Entre a CRUZ e a ESPADA

Divulgação/"Clarín"
Obra de León Ferrari exibida em Buenos Aires, em mostra que foi suspensa, depois de protestos e ameaças de bomba


SILVANA ARANTES
DA REPORTAGEM LOCAL

Obras destruídas, agressores detidos pela polícia, artista acusado de crime, ameaças de bomba, polêmica nacional.
Uma escalada de fatos aquém e além da dimensão artística perpassou a primeira retrospectiva realizada na Argentina da obra de León Ferrari, 85, considerado por boa parcela da crítica como o mais importante artista plástico vivo de seu país.
A reação apaixonada que a mostra despertou na Igreja Católica -cuja influência é o principal tema das reflexões e das críticas do artista- deverá ser um dos assuntos abordados por Ferrari em São Paulo, onde participa de debate sobre sua obra, no próximo domingo.
A retrospectiva de seus 50 anos de carreira (1954-2004) foi aberta no Centro Cultural Recoleta, em Buenos Aires, no final de 2004. Tinha a previsão de se estender até fevereiro passado. Mas acabou sendo encerrada duas semanas antes do previsto, a pedido do próprio Ferrari.
Ele achou que não era correto submeter os funcionários do centro de exposições à pressão psicológica de conviver com as sucessivas e cada vez mais freqüentes ameaças de bomba registradas no local e sua conseqüente rotina de evacuações imediatas.
Quando o fim antecipado da mostra foi anunciado, as serpenteantes filas de espectadores cresceram ainda mais.

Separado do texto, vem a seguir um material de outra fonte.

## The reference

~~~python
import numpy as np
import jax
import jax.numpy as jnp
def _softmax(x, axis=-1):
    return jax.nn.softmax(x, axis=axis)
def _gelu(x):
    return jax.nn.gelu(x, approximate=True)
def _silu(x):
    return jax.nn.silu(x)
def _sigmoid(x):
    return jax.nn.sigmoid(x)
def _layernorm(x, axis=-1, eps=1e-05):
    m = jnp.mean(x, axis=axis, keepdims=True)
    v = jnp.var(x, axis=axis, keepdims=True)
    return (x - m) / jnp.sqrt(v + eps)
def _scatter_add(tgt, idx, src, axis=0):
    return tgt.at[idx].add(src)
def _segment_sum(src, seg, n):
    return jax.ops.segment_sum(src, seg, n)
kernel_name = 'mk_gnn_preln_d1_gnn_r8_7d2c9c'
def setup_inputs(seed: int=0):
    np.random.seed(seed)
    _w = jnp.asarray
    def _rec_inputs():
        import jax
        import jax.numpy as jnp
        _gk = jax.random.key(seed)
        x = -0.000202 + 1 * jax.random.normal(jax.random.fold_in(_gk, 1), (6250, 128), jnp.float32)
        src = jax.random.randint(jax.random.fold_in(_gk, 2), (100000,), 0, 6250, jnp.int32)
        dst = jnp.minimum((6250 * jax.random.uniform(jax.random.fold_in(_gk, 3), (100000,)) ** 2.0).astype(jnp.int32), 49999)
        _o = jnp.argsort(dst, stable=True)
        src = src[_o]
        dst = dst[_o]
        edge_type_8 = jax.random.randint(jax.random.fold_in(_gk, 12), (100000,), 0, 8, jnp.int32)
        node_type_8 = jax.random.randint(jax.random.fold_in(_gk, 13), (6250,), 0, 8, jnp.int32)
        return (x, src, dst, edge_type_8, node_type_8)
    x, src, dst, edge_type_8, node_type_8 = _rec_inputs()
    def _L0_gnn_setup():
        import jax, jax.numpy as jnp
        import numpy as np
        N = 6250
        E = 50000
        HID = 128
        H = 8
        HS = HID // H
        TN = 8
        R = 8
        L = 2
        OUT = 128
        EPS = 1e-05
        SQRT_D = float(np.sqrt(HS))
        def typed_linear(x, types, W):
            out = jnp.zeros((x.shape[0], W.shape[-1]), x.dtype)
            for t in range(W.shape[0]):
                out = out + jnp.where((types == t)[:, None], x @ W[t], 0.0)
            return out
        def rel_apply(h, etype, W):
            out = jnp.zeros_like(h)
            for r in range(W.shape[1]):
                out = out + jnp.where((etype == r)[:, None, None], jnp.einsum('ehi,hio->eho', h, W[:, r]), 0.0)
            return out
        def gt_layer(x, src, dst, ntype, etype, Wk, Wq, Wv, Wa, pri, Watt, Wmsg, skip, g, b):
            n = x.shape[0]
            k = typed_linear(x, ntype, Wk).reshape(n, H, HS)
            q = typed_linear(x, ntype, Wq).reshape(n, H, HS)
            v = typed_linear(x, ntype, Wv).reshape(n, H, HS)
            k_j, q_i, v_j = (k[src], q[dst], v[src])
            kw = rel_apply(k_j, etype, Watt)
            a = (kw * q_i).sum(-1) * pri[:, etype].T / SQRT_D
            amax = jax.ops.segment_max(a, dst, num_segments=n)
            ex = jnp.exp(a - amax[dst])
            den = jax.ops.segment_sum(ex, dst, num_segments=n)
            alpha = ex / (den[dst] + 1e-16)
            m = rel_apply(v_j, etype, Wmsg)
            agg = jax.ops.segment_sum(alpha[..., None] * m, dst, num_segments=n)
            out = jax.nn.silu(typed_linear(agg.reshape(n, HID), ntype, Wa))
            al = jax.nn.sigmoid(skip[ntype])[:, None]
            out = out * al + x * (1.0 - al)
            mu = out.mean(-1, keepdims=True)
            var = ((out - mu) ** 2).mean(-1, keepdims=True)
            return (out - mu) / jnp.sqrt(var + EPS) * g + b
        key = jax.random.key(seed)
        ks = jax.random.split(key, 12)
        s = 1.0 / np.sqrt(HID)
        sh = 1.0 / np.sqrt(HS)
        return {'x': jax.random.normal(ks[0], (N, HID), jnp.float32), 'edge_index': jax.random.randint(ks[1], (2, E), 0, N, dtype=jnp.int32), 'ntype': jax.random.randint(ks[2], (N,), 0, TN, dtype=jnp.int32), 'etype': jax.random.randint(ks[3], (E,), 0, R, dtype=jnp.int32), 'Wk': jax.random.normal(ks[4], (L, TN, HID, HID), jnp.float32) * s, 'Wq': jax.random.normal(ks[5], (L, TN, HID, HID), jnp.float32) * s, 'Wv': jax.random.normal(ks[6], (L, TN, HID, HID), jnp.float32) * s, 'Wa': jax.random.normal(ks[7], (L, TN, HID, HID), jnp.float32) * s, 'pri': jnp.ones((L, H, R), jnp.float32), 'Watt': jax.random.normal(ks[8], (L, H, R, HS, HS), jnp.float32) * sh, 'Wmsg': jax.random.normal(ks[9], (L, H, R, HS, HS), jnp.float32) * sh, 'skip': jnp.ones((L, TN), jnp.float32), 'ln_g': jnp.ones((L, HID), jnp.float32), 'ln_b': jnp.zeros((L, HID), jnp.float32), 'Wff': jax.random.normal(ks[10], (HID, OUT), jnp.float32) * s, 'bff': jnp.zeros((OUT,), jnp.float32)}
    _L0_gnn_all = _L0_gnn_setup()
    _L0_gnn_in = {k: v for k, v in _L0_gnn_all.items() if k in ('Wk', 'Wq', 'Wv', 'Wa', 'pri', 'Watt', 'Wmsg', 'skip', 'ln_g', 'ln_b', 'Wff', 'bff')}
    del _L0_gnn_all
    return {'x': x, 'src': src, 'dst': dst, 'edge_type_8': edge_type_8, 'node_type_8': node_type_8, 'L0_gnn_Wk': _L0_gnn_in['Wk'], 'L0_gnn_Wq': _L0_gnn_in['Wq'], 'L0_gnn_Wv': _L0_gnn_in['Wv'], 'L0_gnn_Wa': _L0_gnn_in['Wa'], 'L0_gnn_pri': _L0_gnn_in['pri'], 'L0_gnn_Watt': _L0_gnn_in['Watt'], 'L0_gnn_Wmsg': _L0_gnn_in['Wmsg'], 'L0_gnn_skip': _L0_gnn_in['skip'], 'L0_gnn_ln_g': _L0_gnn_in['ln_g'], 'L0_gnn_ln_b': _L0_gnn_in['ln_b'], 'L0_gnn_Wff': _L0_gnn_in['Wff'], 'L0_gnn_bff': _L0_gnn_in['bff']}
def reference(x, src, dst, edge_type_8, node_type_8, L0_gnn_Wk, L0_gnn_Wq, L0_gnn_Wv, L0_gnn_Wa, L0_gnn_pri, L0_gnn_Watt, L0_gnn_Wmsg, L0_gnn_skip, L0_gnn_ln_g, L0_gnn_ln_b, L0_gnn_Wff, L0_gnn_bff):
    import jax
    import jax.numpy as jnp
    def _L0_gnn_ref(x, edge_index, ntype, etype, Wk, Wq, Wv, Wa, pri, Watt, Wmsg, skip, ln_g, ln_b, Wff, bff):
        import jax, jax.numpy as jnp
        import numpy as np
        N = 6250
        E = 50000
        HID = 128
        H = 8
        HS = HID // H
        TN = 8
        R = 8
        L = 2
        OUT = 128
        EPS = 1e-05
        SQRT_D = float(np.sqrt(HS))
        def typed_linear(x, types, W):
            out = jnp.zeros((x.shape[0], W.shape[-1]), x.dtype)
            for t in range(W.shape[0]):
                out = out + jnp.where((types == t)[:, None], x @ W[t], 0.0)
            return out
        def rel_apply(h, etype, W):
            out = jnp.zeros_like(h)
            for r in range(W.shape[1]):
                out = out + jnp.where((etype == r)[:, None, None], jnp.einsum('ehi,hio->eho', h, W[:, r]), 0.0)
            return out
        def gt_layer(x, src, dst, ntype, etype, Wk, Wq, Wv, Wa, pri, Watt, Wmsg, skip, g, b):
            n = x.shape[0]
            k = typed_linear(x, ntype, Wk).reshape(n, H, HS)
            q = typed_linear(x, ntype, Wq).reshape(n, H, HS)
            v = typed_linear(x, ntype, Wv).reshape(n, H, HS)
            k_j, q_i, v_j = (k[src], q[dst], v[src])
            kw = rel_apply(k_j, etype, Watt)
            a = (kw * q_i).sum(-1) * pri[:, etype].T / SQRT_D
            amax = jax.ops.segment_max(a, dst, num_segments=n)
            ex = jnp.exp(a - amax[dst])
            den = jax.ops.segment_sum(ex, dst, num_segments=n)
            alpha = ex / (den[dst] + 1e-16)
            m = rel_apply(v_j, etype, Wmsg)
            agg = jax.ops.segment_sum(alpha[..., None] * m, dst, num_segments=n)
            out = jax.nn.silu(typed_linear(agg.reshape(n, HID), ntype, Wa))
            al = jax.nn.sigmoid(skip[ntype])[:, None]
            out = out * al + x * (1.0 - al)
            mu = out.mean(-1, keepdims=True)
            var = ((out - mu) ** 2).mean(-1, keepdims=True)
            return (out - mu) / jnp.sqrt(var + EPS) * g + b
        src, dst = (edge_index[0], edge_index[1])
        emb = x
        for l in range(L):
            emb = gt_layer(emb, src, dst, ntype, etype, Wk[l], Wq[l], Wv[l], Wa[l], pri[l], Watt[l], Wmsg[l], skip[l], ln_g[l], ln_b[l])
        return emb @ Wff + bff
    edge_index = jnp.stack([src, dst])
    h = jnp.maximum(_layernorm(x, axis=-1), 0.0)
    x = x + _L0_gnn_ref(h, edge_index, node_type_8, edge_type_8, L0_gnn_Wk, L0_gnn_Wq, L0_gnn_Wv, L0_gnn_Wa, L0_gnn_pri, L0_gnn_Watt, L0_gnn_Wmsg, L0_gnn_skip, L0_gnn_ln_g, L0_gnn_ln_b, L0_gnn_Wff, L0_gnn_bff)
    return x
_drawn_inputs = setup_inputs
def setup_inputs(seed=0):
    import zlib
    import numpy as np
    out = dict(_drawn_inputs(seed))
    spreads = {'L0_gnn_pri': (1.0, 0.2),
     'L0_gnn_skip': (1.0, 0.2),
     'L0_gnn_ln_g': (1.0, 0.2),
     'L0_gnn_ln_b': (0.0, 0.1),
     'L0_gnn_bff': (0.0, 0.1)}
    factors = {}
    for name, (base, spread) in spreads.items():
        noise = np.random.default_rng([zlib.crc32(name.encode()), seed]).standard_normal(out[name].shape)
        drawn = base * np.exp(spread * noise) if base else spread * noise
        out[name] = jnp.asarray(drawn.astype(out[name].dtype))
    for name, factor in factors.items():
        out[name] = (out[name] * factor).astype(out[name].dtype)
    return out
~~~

O Centro Cultural Recoleta fechou as portas da exposição "Retrospectiva: Obras (1954-2004)" com um recorde de visitação.
Mais de 50 mil pessoas observaram as obras que fizeram o cardeal Jorge Bergoglio, primaz da Argentina, classificar a mostra de "blasfema".

Inferno
As peças que mais chocaram os manifestantes católicos -que invadiram algumas vezes o lugar, sozinhos ou em grupo, aos gritos de "Viva, Cristo Rei"- são aquelas que representam o inferno habitado por santos e apóstolos.
Ferrari descreve o processo que o levou a criar essas peças: "O que fiz foi repetir o inferno, tal como ele foi ilustrado pelos grandes mestres do passado, os pintores da igreja, como Michelangelo e Giotto. Só que, em vez de colocar lá gente como nós, pus os principais seguidores de Cristo, aqueles que inventaram ou promoveram a imagem do inferno".
Com esse artifício, o artista pretendia chamar a atenção para o fato de que "nossa cultura, muito influenciada pela religião, tem a característica do castigo ao diferente, essa discriminação dos maus", sendo que "os "maus" são todos, menos aqueles católicos cumpridores dos mandamentos".
Pelo teor de sua obra, Ferrari foi acusado de incitar o ódio religioso. Uma ação na Justiça argentina pediu o fechamento da exposição, com o argumento de que um local pertencente ao Estado, como é o caso do Centro Cultural Recoleta, não pode abrigar obras ofensivas a uma parte da cidadania.

Desagravo
Com o debate público instalado e grande atenção da imprensa, a mostra chegou a ser suspensa por uma liminar na Justiça, até que a decisão final autorizasse seu prosseguimento.
No entretempo, houve missas em desagravo à Igreja, celebradas no adro da Paróquia do Pilar, onde uma pequena multidão resistiu à chuva com cânticos e orações.
A paróquia é contígua ao Centro Cultural Recoleta, e seu entorno foi também o cenário do ato popular em apoio a Ferrari, que reuniu outra pequena multidão, desta vez pontuada por rostos e nomes conhecidos da cena artística argentina. O artista compareceu e foi recebido triunfalmente.
Incentivada pela polêmica da mostra, a sociedade argentina começou a discutir o laço do país, oficialmente católico, com a religião. Há pouco tempo aboliu-se na Argentina a exigência de que o presidente do país seja católico.
Durante a mostra, dez obras de Ferrari foram atiradas ao chão, por visitantes indignados. O artista determinou que seus estilhaços fossem reunidos e continuassem em exposição, rebatizados de "Obrigado, Cardeal Bergoglio".
Ferrari não lamenta a destruição de suas obras. Aliás, trata os ataques como acréscimo, não subtração. "As coisas que saem do atelier ganham existência com as observações e até com os insultos que recebem. Isso passa a ser parte delas, a complementá-las", diz.
Por entender que os agressores desempenham o papel de acrescentar marcas à sua obra, Ferrari os trata com outra distinção. "De certa forma, são meus colaboradores." Quando se refere ao que faz, no entanto, este engenheiro de formação evita a nomenclatura própria da arte. "Arte é uma palavra muito assim...", diz, como quem se distrai da explicação.
A justificativa, no entanto, vem logo, com as sombras de um fantasma religioso: "Não considero a arte divina, como a maioria dos artistas".